TASK GOAL: Which lines of the records below contain the word "rearrange"? Report each of them in full.

Stored items from a collection
----------------------------------------
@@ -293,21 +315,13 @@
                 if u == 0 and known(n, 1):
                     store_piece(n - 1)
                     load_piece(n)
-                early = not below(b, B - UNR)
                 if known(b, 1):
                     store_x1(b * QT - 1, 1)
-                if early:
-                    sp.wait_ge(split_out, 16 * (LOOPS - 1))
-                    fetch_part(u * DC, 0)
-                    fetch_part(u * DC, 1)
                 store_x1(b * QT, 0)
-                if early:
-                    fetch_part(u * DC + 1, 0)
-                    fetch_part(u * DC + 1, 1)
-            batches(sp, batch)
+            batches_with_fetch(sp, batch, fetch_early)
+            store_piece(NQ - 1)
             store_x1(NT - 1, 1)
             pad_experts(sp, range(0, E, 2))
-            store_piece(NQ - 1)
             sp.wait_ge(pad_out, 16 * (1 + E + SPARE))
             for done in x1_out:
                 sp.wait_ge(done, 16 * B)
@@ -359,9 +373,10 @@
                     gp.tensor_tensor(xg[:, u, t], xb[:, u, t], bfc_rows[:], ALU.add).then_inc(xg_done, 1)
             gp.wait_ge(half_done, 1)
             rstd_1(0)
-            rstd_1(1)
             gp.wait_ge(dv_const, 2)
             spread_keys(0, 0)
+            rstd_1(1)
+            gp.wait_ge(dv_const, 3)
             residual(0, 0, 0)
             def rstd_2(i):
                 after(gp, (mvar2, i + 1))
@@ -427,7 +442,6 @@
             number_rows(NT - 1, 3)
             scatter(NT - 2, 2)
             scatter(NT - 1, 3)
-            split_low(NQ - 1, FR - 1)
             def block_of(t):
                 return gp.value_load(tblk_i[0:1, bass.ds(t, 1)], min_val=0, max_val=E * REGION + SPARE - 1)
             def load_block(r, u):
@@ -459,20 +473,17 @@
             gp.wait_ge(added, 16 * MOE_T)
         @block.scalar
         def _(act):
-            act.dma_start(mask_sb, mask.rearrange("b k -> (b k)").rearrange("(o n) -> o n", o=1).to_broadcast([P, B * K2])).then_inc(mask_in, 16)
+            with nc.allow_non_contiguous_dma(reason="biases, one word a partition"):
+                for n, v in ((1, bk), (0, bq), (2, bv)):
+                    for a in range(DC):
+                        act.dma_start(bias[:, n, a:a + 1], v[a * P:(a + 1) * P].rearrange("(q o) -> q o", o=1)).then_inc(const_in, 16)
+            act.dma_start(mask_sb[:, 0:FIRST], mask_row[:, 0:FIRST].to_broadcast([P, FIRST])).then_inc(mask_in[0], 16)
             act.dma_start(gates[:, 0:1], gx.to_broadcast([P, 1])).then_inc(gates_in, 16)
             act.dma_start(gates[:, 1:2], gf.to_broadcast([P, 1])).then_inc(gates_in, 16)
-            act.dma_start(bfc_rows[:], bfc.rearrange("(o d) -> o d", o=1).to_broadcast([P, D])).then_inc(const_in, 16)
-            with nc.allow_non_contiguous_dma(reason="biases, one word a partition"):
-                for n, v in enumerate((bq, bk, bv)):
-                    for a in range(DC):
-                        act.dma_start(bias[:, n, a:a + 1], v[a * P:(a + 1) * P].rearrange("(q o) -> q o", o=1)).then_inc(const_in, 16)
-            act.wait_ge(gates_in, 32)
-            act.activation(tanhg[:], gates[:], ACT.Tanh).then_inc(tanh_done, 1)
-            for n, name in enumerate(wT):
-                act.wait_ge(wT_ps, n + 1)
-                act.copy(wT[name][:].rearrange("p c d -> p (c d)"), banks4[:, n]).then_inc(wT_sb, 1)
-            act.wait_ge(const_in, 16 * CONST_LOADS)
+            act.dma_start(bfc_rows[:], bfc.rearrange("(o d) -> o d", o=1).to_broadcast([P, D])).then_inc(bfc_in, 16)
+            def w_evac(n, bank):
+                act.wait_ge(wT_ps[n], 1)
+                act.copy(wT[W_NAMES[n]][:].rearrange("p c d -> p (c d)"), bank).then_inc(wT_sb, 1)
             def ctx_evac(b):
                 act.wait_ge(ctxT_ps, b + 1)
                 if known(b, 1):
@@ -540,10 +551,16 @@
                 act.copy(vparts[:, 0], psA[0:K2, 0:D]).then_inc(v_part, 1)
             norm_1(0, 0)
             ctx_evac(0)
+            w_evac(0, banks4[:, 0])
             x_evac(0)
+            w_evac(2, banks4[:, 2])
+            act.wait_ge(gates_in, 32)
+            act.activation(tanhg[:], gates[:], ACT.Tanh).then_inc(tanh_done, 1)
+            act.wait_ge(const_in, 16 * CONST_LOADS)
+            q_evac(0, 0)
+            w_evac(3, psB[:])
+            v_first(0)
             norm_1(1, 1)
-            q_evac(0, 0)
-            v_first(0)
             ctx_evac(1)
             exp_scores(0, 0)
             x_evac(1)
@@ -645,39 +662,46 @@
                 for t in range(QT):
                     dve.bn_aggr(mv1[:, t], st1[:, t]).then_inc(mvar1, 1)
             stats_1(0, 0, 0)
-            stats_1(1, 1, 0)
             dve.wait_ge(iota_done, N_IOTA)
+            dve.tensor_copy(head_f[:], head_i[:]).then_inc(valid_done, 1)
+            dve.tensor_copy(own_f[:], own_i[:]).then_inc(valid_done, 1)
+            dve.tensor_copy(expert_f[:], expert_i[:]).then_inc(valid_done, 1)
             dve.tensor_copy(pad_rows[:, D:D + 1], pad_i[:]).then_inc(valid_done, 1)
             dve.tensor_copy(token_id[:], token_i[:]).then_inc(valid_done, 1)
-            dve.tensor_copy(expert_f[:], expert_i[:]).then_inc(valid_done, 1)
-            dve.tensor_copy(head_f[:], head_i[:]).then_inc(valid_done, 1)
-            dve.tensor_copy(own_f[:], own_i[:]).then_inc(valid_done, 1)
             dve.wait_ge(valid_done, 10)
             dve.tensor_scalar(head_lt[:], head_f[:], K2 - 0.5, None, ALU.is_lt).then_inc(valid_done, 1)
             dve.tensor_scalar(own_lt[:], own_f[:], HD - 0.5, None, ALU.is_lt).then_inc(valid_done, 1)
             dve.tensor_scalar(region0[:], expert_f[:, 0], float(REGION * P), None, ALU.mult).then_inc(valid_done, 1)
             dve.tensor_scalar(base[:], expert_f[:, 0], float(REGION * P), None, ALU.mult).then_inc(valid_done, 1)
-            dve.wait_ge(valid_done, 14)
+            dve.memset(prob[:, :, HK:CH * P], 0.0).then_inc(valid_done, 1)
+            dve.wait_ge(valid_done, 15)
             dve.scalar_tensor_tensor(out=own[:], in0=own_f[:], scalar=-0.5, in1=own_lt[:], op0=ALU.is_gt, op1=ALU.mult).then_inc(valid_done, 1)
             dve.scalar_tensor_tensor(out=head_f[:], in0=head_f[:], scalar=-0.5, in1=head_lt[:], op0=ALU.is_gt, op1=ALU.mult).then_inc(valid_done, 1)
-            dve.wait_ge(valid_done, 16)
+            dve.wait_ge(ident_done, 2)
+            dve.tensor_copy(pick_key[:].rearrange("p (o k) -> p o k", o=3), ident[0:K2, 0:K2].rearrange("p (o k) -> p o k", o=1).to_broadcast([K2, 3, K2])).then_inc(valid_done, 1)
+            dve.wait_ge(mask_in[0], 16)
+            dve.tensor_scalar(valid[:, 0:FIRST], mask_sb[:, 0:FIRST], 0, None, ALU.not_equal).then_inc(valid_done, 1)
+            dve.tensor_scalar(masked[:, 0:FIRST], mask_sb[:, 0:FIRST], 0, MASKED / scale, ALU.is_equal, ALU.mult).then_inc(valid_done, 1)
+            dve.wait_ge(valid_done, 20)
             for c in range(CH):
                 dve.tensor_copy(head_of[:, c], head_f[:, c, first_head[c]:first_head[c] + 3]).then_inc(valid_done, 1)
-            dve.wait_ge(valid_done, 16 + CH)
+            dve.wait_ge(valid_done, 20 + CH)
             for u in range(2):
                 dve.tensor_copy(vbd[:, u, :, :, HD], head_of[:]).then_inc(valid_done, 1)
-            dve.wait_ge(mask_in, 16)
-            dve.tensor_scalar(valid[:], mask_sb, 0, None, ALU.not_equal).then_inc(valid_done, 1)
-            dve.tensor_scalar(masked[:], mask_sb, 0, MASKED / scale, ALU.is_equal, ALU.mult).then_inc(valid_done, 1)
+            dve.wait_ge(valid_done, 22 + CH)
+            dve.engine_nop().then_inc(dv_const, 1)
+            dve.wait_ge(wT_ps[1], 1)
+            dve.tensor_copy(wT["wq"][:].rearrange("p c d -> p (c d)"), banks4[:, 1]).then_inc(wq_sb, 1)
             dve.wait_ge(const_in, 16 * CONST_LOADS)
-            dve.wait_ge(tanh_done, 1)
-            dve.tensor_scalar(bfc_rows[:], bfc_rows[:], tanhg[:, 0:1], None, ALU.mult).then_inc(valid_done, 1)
----------------------------------------
RESPONSE BOX:
-            act.dma_start(mask_sb, mask.rearrange("b k -> (b k)").rearrange("(o n) -> o n", o=1).to_broadcast([P, B * K2])).then_inc(mask_in, 16)
+                        act.dma_start(bias[:, n, a:a + 1], v[a * P:(a + 1) * P].rearrange("(q o) -> q o", o=1)).then_inc(const_in, 16)
-            act.dma_start(bfc_rows[:], bfc.rearrange("(o d) -> o d", o=1).to_broadcast([P, D])).then_inc(const_in, 16)
-                        act.dma_start(bias[:, n, a:a + 1], v[a * P:(a + 1) * P].rearrange("(q o) -> q o", o=1)).then_inc(const_in, 16)
-                act.copy(wT[name][:].rearrange("p c d -> p (c d)"), banks4[:, n]).then_inc(wT_sb, 1)
+            act.dma_start(bfc_rows[:], bfc.rearrange("(o d) -> o d", o=1).to_broadcast([P, D])).then_inc(bfc_in, 16)
+                act.copy(wT[W_NAMES[n]][:].rearrange("p c d -> p (c d)"), bank).then_inc(wT_sb, 1)
+            dve.tensor_copy(pick_key[:].rearrange("p (o k) -> p o k", o=3), ident[0:K2, 0:K2].rearrange("p (o k) -> p o k", o=1).to_broadcast([K2, 3, K2])).then_inc(valid_done, 1)
+            dve.tensor_copy(wT["wq"][:].rearrange("p c d -> p (c d)"), banks4[:, 1]).then_inc(wq_sb, 1)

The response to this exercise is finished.